See [1] for an extensive introduction into Optimal Estimation theory,
[2] discusses this library
Parameters:
x_vars (list of str) – names of the elements of state vector x.
x_a (pd.Series or list or np.ndarray) – prior information of state x.
S_a (pd.DataFrame or list or np.ndarray) – covariance matrix of state x.
y_vars (list of str) – names of the elements of state vector x
y_obs (pd.Series or list or np.ndarray) – observed measurement vector y.
S_y (pd.DataFrame or list or np.ndarray) – covariance matrix of measurement y. If there is no b vector, S_y
is equal to S_e
forward (function) – forward model expected as forward(xb,**forwardKwArgs):returny
with xb = pd.concat((x,b)).
userJacobian (function, optional) – For forward models that can calculate the Jacobian internally (e.g.
RTTOV), a call to estimate the Jacobian can be added. Otherwise, the
Jacobian is estimated by pyOE using the standard ‘forward’ call. The
function is expected as self.userJacobian(xb,self.perturbation,\self.y_vars,**self.forwardKwArgs):returnjacobian
with xb = pd.concat((x,b)). Defaults to None
x_truth (pd.Series or list or np.ndarray, optional) – If truth of state x is known, it can added to the data object. If
provided, the value will be used for the routines linearityTest and
plotIterations, but _not_ by the retrieval itself. Defaults to None.

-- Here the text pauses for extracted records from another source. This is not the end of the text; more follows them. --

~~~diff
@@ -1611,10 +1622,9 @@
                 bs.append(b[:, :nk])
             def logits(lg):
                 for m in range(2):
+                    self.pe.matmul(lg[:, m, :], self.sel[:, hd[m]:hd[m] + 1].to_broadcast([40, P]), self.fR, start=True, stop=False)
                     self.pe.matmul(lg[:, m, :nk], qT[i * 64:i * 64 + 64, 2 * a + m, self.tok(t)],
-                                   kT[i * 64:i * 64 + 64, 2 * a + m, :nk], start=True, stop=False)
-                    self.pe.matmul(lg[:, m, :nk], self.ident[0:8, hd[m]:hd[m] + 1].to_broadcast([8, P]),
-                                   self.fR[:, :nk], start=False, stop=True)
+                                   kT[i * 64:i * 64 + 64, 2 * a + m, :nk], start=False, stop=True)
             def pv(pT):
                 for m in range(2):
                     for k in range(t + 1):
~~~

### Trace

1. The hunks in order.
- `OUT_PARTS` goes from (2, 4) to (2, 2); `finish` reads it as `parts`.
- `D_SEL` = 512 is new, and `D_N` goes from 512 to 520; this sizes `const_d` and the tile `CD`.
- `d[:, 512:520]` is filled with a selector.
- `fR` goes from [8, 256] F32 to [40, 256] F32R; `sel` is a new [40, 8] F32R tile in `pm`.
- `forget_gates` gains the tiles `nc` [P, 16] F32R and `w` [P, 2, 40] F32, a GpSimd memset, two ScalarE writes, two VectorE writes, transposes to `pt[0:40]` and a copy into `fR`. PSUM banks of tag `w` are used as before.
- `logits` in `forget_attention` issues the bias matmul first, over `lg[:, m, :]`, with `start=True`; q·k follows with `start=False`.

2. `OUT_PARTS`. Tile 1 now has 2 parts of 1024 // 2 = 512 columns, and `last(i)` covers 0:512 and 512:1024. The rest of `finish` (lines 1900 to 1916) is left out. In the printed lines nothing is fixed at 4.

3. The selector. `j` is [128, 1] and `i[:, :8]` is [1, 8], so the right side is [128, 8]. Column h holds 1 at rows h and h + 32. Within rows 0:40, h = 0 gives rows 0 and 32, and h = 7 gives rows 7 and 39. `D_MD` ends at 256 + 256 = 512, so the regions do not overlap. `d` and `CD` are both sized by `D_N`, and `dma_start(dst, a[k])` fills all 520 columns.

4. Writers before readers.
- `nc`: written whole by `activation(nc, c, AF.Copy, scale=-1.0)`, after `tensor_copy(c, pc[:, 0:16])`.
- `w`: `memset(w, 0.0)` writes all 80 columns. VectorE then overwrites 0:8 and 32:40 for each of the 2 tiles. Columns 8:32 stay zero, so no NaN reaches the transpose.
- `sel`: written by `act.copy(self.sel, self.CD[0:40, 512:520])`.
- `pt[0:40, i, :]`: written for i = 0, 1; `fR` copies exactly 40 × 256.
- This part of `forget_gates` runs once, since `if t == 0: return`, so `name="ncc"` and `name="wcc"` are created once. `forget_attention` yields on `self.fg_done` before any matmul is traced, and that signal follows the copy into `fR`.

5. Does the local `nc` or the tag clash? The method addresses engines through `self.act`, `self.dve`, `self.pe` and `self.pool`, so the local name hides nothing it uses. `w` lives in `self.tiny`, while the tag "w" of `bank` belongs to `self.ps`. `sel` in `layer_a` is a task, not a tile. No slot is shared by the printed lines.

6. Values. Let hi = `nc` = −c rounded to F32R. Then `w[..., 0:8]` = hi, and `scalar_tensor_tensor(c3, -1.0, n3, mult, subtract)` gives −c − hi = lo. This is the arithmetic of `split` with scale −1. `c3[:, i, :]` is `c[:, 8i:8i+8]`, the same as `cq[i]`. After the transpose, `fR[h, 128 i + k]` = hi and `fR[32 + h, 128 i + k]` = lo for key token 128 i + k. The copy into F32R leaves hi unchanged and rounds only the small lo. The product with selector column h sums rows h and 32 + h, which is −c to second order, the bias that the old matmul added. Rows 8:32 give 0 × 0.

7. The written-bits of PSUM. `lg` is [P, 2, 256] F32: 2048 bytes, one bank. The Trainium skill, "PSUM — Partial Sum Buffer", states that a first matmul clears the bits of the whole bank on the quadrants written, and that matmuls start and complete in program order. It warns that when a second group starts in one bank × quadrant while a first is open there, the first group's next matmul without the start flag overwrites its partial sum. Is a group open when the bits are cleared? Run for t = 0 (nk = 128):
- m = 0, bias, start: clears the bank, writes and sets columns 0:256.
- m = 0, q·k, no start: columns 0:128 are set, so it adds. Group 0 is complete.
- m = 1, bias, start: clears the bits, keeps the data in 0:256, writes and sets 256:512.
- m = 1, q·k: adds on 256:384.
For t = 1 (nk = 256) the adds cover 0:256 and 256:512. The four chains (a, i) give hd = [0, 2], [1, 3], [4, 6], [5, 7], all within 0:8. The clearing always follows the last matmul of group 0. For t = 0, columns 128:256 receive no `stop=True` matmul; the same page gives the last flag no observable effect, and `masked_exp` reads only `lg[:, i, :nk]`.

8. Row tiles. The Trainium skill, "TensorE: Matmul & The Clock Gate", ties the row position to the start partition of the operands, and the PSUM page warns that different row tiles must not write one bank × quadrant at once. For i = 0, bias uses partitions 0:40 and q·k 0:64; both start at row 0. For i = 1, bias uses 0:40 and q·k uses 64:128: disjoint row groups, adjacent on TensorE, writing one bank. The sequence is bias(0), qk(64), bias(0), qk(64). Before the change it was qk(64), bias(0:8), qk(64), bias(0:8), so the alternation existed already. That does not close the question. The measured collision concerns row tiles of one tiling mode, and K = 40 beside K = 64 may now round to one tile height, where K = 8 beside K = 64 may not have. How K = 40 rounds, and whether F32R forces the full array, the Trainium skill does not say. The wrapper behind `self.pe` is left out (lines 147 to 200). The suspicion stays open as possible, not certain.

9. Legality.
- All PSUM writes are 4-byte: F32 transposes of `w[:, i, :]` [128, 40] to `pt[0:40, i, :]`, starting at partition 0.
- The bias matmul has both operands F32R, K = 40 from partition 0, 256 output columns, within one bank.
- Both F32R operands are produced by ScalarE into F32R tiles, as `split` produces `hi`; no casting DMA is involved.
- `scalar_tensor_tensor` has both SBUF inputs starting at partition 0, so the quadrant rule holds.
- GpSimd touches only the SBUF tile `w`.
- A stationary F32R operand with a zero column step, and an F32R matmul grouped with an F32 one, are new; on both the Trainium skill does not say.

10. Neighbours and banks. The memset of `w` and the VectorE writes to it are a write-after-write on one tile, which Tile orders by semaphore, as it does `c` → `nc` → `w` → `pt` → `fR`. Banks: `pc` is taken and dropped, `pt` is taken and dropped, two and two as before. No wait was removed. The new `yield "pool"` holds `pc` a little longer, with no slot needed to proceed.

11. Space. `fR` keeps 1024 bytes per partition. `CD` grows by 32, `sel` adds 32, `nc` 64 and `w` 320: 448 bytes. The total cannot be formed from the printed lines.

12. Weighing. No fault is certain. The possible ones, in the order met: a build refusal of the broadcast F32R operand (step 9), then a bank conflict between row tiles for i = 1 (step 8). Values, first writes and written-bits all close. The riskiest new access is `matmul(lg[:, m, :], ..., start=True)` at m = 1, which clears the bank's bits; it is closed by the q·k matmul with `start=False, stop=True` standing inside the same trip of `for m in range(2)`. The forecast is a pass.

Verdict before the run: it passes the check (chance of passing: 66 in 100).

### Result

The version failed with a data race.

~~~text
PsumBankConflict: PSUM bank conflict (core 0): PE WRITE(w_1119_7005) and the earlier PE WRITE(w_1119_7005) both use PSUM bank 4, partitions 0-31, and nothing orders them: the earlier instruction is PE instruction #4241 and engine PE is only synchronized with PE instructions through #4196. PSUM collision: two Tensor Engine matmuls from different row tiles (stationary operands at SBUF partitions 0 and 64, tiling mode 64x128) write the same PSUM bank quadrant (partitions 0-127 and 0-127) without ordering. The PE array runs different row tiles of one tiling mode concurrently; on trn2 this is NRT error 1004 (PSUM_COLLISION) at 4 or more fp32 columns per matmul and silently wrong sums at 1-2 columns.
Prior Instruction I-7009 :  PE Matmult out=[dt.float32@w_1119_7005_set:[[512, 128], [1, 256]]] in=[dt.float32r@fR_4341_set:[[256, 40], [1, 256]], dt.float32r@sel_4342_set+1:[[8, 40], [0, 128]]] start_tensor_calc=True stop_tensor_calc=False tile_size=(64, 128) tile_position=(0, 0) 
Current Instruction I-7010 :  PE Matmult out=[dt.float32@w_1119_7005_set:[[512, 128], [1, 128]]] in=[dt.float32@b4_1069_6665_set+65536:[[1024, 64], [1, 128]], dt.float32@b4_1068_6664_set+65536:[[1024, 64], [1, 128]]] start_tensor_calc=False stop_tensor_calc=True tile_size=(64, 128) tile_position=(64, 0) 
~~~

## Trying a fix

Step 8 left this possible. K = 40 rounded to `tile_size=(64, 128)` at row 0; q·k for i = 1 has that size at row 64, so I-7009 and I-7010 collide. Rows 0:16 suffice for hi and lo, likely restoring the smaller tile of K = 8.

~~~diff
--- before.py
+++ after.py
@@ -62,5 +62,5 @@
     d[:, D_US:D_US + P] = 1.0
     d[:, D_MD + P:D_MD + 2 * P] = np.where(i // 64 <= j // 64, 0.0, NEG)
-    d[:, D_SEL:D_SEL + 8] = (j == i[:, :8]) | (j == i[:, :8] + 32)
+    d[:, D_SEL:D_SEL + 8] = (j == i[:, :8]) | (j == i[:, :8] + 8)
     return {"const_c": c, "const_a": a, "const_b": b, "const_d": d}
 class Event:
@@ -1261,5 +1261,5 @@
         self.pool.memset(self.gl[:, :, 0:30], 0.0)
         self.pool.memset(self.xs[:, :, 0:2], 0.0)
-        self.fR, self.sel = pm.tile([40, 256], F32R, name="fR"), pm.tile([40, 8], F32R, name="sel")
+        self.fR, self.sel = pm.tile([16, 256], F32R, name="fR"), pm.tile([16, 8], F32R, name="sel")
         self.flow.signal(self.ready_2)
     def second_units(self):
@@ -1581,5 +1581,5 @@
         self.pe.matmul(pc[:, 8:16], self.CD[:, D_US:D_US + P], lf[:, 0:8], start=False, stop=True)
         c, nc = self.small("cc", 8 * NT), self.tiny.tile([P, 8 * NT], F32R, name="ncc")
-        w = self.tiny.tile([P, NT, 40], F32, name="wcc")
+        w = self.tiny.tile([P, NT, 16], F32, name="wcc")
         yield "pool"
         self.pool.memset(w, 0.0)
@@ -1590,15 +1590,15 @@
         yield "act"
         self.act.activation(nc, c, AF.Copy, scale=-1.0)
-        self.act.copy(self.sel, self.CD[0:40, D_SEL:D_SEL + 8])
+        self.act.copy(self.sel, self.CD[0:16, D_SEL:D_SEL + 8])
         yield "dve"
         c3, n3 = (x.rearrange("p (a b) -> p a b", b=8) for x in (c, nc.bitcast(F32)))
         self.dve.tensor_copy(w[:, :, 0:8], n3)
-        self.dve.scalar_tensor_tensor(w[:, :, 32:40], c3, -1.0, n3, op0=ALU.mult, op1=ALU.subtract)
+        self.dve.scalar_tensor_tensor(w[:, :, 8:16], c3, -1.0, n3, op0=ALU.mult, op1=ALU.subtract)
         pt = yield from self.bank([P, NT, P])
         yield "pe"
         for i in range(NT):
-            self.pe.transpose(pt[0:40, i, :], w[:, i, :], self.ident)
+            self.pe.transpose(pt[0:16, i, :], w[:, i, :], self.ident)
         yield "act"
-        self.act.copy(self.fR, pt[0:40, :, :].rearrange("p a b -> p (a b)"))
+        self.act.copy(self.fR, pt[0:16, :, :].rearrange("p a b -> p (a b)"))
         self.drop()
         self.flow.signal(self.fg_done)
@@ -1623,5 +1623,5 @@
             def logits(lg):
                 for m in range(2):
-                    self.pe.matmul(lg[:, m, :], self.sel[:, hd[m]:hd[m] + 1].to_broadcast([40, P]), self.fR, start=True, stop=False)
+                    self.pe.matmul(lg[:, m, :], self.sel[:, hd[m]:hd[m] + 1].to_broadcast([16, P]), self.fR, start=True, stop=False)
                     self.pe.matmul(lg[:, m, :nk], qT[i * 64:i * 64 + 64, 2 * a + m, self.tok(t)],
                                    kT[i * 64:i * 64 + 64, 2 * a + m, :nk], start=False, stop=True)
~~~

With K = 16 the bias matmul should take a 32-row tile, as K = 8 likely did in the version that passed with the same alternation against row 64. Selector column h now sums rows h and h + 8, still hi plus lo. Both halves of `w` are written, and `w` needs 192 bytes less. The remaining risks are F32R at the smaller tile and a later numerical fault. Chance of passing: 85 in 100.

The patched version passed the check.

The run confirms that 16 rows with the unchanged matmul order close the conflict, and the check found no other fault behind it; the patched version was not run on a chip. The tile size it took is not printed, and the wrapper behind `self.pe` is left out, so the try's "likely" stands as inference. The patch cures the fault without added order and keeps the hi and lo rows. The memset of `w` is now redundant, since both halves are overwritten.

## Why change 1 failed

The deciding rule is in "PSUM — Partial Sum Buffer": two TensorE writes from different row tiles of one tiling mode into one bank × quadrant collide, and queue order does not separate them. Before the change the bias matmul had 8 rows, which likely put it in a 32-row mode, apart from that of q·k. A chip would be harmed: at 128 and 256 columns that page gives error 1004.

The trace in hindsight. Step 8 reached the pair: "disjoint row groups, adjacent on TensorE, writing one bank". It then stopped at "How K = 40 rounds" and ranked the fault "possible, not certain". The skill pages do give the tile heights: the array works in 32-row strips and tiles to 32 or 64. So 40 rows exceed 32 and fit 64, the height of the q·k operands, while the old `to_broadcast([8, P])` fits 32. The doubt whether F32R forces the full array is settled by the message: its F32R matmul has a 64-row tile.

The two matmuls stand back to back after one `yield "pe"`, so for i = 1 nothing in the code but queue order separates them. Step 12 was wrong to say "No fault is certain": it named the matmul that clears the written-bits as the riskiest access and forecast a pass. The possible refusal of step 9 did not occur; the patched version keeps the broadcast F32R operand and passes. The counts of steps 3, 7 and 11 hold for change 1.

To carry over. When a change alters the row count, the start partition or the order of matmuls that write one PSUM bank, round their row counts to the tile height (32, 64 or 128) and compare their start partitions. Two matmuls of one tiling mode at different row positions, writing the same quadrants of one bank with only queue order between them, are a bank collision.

b_vars (list of str, optional) – names of the elements of parameter vector b. Defaults to [].
b_p (pd.Series or list or np.ndarray.) – parameter vector b. defaults to []. Note that defining b_p makes
only sense if S_b != 0. Otherwise it is easier (and cheaper) to
hardcode b into the forward operator.
S_b (pd.DataFrame or list or np.ndarray) – covariance matrix of parameter b. Defaults to [[]].

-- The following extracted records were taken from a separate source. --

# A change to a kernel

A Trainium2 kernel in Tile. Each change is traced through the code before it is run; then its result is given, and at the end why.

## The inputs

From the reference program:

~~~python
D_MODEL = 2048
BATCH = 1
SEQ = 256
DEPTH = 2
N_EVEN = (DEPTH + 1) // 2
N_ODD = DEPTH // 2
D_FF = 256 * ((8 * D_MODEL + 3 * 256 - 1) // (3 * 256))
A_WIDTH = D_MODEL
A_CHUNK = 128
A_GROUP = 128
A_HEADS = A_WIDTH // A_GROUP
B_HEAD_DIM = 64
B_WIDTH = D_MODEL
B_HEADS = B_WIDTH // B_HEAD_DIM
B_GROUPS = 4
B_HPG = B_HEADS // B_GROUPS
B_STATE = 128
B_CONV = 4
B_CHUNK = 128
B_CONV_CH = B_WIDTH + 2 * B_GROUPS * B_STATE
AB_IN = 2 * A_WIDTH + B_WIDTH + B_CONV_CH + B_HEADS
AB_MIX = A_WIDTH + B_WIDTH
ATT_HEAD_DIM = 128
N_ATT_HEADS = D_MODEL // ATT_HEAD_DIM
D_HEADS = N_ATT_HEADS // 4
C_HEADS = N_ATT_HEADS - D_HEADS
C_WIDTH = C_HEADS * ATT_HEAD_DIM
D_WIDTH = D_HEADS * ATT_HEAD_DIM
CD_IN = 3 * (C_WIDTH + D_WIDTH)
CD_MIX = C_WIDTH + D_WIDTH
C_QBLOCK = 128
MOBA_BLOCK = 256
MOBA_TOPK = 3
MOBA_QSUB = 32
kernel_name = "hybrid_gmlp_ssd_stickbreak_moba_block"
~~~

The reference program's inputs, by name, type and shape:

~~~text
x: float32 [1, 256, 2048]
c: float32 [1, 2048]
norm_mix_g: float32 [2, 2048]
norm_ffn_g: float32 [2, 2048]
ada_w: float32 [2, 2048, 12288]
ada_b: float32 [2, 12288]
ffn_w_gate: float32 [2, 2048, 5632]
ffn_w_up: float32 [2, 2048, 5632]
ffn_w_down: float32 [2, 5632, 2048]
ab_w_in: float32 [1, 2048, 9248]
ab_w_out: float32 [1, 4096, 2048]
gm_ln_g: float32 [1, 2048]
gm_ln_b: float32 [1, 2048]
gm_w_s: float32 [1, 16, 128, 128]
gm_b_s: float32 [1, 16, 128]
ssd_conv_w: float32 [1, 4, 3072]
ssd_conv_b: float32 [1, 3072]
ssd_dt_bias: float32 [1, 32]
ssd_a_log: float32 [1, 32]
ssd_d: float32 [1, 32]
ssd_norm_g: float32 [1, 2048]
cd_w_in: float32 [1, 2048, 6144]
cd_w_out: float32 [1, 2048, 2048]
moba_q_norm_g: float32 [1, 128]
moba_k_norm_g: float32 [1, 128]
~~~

forwardKwArgs (dict,optional) – additional keyword arguments for forward function.
multipleForwardKwArgs (dict,optional) – additional keyword arguments for forward function in case multiple
profiles should be provided to the forward operator at once. If not
defined, forwardKwArgs is used instead and forward is called
for every profile separately
x_lowerLimit (dict, optional) – reset state vector x[key] to x_lowerLimit[key] in case x_lowerLimit is
undercut. Defaults to {}.
x_upperLimit (dict, optional) – reset state vector x[key] to x_upperLimit[key] in case x_upperLimit is
exceeded. Defaults to {}.
perturbation (float or dict of floats, optional) – relative perturbation of state vector x to estimate the Jacobian. Can
be specified for every element of x separately. Defaults to 0.1 of
prior.
disturbance (float or dict of floats, optional) – DEPRECATED: Identical to perturbation option. If both options are
provided, perturbation is used instead.
useFactorInJac (bool,optional) – True if disturbance should be applied by multiplication, False if it
should be applied by addition of fraction of prior. Defaults to False.
gammaFactor (list of floats, optional) – Use additional gamma parameter for retrieval, see [3].

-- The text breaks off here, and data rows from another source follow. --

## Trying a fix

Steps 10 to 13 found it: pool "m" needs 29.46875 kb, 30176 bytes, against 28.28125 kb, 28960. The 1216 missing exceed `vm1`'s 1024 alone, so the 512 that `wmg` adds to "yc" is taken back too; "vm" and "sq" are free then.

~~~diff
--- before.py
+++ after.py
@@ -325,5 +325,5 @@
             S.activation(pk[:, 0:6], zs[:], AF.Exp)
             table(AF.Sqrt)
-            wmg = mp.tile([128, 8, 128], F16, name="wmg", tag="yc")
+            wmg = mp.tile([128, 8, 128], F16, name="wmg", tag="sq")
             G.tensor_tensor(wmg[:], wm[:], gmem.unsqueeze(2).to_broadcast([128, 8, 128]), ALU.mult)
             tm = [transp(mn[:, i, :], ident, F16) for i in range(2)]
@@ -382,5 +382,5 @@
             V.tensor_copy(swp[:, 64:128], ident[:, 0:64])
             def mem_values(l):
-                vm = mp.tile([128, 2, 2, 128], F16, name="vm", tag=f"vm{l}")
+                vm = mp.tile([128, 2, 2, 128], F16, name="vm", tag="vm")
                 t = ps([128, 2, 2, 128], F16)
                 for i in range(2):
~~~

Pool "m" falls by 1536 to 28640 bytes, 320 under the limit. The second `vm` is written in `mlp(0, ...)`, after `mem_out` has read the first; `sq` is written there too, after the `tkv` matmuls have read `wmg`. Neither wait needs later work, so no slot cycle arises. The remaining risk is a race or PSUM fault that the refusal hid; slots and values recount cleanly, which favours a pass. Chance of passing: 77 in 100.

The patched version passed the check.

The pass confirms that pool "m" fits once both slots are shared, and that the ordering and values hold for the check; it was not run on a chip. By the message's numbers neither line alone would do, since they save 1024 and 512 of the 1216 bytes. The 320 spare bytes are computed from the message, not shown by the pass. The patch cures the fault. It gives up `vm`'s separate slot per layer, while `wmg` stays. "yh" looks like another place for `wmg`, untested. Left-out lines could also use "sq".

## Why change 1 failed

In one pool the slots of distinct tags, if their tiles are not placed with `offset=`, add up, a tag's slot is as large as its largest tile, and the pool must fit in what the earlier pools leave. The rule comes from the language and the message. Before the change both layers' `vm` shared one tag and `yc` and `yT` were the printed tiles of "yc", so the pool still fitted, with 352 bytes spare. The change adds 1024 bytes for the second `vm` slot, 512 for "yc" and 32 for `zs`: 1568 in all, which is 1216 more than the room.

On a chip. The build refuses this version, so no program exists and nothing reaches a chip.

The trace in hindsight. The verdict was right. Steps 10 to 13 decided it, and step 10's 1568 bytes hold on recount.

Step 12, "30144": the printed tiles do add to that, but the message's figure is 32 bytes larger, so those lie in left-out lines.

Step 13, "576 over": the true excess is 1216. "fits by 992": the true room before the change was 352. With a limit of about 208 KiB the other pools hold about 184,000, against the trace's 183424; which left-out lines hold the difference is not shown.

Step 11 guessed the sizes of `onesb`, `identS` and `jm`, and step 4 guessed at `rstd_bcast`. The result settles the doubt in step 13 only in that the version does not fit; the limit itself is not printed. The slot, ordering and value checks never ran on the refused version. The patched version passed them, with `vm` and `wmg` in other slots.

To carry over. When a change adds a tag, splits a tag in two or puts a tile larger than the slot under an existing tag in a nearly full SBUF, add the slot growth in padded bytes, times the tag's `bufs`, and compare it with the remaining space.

convergenceTest ({'x', 'y', 'auto'}, optional) – Apply convergence test in x or y-space. If ‘auto’ is
selected, the test will be done in x-space if len(x) <= len(y) and in
y-space otherwise. Experience shows that in both cases convergence is
faster in x-space without impacting retrieval quality. Defaults to ‘x’.
convergenceFactor (int, optional) – Factor by which the convergence criterion needs to be smaller than
len(x) or len(y)
verbose (bool, optional) – True or not present: iteration, residual, etc. printed to screen during
normal operation. If False, it will turn off such notifications.
G. Mace, and J. M. Comstock, 2020: Optimal Estimation Retrievals and Their
Uncertainties: What Every Atmospheric Scientist Should Know. Bull. Amer.
Meteor. Soc., 101, E1512–E1523, https://doi.org/10.1175/BAMS-D-19-0027.1.
Uncertainties in Thermodynamic Profiles and Liquid Cloud Properties
Retrieved from the Ground-Based Atmospheric Emitted Radiance
Interferometer (AERI). Journal of Applied Meteorology & Climatology, 53,
752–771, doi:10.1175/JAMC-D-13-0126.1.
test whether the solution is moderately linear following chapter
5.1 of Rodgers 2000.
values lower than 1 indicate that the effect of linearization is
smaller than the measurement error and problem is nearly linear.
Populates self.linearity.
Parameters:
maxErrorPatterns (int, optional) – maximum number of error patterns to return. Provide None to return
all.
significance (real, optional) –
significance level, defaults to 0.05, i.e. probability is 5% that
correct null hypothesis is rejected. Only used when testing
against x_truth.
atol (float (default 1e-5)) – The absolute tolerance for comparing eigen values to zero. We
found that values should be than the numpy.isclose default value
of 1e-8.
Returns:
self.linearity (float) – ratio of error due to linearization to measurement error sorted by
size. Should be below 1 for all.
self.trueLinearityChi2 (float) – Chi2 value that model is moderately linear based on ‘self.x_truth’.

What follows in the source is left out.